As the answer, set down the lines below from the one containing "9. Data in hunk" through the one containing "13. Weighing: gat_sums", exactly and inclusively, and no others.

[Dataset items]

┌──

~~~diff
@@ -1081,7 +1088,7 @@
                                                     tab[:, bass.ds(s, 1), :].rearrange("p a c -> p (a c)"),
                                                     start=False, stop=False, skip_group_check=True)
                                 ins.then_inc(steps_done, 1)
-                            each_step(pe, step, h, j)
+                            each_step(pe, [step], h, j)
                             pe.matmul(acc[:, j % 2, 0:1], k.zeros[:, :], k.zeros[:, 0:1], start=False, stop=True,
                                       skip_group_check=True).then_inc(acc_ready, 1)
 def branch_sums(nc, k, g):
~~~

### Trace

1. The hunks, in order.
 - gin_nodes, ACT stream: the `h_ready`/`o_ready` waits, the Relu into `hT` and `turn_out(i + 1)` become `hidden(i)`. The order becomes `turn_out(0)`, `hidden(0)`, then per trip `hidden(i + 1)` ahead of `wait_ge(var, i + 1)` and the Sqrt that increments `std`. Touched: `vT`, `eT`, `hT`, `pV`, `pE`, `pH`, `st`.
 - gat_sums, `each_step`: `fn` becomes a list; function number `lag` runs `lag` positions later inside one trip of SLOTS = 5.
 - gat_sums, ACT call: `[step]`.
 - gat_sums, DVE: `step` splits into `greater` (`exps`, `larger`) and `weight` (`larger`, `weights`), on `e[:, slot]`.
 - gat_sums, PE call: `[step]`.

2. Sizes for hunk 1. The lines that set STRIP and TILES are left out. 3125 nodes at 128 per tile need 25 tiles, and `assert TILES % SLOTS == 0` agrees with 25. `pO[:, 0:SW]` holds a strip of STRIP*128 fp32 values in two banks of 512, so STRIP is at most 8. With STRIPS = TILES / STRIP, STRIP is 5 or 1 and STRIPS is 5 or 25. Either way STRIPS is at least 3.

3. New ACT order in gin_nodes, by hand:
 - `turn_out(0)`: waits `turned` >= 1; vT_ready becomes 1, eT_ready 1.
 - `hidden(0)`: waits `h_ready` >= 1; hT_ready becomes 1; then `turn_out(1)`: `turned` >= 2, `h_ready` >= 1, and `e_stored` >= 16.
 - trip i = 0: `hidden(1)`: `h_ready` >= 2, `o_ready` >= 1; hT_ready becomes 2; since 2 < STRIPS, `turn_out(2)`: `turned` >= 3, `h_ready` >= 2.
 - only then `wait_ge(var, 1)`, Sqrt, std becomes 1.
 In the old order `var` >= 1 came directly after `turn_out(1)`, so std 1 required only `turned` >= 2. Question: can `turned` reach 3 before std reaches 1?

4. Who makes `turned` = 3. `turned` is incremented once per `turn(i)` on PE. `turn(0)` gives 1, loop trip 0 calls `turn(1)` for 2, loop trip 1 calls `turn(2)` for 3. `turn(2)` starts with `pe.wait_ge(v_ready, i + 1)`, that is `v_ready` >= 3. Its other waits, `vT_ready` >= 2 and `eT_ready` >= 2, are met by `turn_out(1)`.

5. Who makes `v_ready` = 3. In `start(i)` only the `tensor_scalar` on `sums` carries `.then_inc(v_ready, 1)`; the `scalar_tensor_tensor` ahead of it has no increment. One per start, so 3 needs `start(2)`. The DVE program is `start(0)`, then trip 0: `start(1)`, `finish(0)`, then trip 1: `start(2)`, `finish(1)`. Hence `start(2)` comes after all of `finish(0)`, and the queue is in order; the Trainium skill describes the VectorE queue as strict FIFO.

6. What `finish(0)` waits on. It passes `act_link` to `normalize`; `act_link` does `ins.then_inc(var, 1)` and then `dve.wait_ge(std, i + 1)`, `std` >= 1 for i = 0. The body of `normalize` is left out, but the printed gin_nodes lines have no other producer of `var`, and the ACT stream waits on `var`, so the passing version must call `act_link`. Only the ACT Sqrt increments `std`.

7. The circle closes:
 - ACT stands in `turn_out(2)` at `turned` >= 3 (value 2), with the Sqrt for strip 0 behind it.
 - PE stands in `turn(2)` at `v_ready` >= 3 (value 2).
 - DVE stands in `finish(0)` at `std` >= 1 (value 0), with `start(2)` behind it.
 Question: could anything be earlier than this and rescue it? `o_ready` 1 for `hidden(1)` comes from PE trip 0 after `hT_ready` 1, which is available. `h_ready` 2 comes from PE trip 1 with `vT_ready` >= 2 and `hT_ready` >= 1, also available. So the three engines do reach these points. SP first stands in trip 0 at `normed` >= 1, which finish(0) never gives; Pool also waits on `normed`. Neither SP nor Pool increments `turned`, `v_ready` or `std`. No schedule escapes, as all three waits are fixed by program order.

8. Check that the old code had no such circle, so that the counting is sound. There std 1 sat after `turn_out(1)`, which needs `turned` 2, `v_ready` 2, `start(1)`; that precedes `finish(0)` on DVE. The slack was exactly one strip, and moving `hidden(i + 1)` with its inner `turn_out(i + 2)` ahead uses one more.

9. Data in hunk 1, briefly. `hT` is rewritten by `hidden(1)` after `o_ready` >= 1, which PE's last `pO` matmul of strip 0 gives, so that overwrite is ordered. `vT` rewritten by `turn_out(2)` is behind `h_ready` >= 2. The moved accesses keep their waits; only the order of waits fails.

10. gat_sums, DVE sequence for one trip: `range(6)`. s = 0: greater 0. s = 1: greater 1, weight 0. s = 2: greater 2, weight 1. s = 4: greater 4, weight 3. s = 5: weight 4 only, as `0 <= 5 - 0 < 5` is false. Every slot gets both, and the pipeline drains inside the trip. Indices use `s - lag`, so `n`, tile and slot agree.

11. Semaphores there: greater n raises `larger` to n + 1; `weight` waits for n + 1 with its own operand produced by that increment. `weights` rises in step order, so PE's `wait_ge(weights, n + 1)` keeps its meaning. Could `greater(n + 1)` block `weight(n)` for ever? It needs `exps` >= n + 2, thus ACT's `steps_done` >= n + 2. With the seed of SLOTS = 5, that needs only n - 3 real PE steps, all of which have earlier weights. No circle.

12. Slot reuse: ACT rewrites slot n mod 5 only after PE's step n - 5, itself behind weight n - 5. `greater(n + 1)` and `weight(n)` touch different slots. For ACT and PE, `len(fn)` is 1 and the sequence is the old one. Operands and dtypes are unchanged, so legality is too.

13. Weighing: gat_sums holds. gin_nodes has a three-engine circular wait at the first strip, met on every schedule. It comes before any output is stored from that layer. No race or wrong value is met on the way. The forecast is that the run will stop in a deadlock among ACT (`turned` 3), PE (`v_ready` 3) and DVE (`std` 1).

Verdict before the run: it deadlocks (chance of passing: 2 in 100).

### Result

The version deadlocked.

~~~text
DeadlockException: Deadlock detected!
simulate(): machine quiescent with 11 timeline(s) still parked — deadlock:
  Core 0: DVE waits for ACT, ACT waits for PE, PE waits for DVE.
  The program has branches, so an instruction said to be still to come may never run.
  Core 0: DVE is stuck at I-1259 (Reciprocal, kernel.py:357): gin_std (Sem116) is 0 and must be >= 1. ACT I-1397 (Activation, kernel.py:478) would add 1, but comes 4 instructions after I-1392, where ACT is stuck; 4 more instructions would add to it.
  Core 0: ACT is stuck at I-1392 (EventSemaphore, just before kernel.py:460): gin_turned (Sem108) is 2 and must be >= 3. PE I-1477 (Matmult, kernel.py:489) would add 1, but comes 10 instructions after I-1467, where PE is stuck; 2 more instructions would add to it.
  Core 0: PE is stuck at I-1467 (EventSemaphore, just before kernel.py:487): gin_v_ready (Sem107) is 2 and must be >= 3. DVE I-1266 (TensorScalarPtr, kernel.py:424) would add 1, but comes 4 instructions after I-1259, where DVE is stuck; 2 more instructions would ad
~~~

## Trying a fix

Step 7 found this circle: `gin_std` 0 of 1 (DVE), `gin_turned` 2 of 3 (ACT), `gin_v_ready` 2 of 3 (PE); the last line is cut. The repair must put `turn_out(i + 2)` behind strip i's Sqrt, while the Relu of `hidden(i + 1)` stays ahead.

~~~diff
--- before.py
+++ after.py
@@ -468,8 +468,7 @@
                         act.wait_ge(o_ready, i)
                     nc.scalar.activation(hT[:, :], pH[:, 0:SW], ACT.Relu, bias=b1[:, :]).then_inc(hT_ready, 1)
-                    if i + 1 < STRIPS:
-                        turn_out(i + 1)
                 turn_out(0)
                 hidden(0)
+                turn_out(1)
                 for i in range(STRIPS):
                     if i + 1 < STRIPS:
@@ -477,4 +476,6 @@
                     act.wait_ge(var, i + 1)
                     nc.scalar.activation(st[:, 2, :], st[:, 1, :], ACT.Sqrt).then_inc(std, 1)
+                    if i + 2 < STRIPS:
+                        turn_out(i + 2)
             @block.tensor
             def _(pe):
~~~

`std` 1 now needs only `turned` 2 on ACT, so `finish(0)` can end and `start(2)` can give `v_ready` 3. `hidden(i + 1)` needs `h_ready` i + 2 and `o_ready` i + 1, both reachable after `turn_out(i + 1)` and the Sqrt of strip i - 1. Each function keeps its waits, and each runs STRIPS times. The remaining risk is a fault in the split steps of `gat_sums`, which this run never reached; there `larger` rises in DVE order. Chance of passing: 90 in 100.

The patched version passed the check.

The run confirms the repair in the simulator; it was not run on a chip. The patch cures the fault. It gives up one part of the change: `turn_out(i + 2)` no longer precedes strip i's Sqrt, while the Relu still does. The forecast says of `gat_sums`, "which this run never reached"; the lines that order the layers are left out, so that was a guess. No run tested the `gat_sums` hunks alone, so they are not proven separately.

└──

- Response box -
9. Data in hunk 1, briefly. `hT` is rewritten by `hidden(1)` after `o_ready` >= 1, which PE's last `pO` matmul of strip 0 gives, so that overwrite is ordered. `vT` rewritten by `turn_out(2)` is behind `h_ready` >= 2. The moved accesses keep their waits; only the order of waits fails.

10. gat_sums, DVE sequence for one trip: `range(6)`. s = 0: greater 0. s = 1: greater 1, weight 0. s = 2: greater 2, weight 1. s = 4: greater 4, weight 3. s = 5: weight 4 only, as `0 <= 5 - 0 < 5` is false. Every slot gets both, and the pipeline drains inside the trip. Indices use `s - lag`, so `n`, tile and slot agree.

11. Semaphores there: greater n raises `larger` to n + 1; `weight` waits for n + 1 with its own operand produced by that increment. `weights` rises in step order, so PE's `wait_ge(weights, n + 1)` keeps its meaning. Could `greater(n + 1)` block `weight(n)` for ever? It needs `exps` >= n + 2, thus ACT's `steps_done` >= n + 2. With the seed of SLOTS = 5, that needs only n - 3 real PE steps, all of which have earlier weights. No circle.

12. Slot reuse: ACT rewrites slot n mod 5 only after PE's step n - 5, itself behind weight n - 5. `greater(n + 1)` and `weight(n)` touch different slots. For ACT and PE, `len(fn)` is 1 and the sequence is the old one. Operands and dtypes are unchanged, so legality is too.

13. Weighing: gat_sums holds. gin_nodes has a three-engine circular wait at the first strip, met on every schedule. It comes before any output is stored from that layer. No race or wrong value is met on the way. The forecast is that the run will stop in a deadlock among ACT (`turned` 3), PE (`v_ready` 3) and DVE (`std` 1).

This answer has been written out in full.